Do you know Jon Williamson's work? It seems to give an answer to your question (but I've not read it yet). Here's the first paragraph of Section 9.1 “Mental yet Objective” of his book “Bayesian Nets and Causality”:
Epistemic causality embodies the following position. The causal relation is mental rather than physical: a causal structure is part of an agent’s representation of the world, just as a belief function is, and causal claims do not directly supervene on mind-independent features of the world. But causality is objective rather than subjective: some causal structures are more warranted than others on the basis of the agent’s background knowledge, so if two people disagree about what causes what, one may be right and the other wrong. Thus epistemic causality sits between a wholly subjective mental account and a physical account of causality, just as objective Bayesianism sits between strict subjectivism and physical probability.
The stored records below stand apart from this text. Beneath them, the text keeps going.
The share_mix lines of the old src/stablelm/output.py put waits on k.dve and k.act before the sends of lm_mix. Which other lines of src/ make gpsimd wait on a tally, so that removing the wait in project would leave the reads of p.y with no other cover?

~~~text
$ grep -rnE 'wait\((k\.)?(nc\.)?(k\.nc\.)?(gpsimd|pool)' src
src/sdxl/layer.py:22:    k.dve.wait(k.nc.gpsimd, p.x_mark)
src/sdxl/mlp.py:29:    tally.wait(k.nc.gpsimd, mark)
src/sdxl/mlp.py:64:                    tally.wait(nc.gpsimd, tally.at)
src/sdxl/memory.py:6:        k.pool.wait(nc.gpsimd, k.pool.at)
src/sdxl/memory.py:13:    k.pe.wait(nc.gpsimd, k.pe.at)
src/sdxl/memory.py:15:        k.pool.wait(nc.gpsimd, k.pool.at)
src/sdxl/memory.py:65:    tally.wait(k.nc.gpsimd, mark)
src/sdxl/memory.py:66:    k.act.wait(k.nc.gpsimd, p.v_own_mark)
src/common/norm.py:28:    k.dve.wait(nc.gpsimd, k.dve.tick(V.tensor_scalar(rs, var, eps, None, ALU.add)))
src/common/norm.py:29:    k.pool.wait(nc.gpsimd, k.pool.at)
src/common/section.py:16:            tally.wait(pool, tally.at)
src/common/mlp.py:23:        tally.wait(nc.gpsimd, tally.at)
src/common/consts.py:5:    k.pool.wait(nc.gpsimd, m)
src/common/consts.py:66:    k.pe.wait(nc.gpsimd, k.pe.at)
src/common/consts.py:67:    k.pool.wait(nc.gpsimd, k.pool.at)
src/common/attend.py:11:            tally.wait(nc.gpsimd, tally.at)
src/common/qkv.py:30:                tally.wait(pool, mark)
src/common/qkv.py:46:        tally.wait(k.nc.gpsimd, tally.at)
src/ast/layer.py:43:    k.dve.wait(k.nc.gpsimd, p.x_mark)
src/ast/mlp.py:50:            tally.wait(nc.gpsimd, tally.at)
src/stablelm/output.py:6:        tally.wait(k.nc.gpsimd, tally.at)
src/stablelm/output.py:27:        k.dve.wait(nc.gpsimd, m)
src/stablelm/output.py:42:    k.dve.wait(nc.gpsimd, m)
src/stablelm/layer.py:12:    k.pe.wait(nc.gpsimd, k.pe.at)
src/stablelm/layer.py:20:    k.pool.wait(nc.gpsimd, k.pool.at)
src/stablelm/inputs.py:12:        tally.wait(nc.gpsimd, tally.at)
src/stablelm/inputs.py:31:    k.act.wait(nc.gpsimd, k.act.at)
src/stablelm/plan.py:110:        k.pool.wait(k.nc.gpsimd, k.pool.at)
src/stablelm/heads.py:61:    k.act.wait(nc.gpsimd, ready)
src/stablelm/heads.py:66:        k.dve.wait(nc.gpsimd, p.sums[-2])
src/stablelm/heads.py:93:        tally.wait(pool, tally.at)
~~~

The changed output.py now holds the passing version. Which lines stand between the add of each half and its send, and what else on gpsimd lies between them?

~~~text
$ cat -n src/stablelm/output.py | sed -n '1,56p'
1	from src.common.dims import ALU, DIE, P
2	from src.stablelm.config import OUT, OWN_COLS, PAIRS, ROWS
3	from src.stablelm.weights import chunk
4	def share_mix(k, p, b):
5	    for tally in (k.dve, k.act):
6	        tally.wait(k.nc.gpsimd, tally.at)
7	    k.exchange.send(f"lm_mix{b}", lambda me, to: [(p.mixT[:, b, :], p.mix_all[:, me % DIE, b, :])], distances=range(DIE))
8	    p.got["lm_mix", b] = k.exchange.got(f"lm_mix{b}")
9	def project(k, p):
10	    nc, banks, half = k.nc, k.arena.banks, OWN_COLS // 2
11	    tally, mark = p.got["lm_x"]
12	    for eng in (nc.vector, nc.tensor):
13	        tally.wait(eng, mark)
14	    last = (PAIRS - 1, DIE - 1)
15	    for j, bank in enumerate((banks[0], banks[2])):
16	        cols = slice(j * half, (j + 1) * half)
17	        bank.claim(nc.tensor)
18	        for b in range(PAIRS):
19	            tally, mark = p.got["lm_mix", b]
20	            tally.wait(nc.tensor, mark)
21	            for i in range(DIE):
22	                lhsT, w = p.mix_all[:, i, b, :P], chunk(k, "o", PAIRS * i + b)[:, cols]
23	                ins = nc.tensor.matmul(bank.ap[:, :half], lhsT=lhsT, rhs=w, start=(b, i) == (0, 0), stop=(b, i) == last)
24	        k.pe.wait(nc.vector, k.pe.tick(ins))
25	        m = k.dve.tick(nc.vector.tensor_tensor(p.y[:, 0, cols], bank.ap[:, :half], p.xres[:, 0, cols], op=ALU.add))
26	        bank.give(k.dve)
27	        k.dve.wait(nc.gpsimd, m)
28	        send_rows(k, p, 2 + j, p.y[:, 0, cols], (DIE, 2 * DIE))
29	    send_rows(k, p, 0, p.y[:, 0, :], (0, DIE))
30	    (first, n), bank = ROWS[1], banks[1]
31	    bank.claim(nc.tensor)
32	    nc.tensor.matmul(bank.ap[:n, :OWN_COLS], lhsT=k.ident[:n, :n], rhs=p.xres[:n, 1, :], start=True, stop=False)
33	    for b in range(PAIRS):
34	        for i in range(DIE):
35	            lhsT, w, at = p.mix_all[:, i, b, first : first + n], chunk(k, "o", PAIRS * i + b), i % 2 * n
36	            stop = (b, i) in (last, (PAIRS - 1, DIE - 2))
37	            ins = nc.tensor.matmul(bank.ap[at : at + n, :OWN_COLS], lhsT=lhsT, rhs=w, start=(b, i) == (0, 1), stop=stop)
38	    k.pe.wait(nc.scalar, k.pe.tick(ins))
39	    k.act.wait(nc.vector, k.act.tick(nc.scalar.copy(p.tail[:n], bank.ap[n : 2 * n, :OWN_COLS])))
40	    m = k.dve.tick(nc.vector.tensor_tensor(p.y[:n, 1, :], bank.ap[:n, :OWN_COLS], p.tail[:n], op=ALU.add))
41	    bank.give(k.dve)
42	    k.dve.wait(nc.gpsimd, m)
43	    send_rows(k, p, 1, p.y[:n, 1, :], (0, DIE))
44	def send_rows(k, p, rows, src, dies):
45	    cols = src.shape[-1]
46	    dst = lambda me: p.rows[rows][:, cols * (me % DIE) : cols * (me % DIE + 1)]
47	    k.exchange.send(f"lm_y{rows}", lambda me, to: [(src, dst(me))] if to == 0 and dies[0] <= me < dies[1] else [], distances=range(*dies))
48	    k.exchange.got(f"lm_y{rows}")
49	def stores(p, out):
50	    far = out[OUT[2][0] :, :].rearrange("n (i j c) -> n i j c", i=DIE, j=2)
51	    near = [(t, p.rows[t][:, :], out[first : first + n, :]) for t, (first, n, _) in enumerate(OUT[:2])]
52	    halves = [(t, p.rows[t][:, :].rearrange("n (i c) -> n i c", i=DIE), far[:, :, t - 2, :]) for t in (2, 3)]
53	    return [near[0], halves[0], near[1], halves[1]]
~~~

Here's a link to his papers on causality. At least the fifth, “Causality”, contains an introduction to epistemic causality.
Nope, I wasn't familiar. Very interesting, thanks!
Most people here seem to endorse the following two claims:
1. Probability is "in the mind," i.e., probability claims are true only in relation to some prior distribution and set of information to be conditionalized on;
2. Causality is to be cashed out in terms of probability distributions á la Judea Pearl or something.
However, these two claims feel in tension to me, since they appear to have the consequence that causality is also "in the mind" - whether something caused something else depends on various probability distributions, which in turn depends on how much we know about the situation. Worse, it has the consequence that ideal Bayesian reasoners can never be wrong about causal relations, since they always have perfect knowledge of their own probabilities.
Since I don't understand Pearl's model of causality very well, I may be missing something fundamental, so this is more of a question than an argument.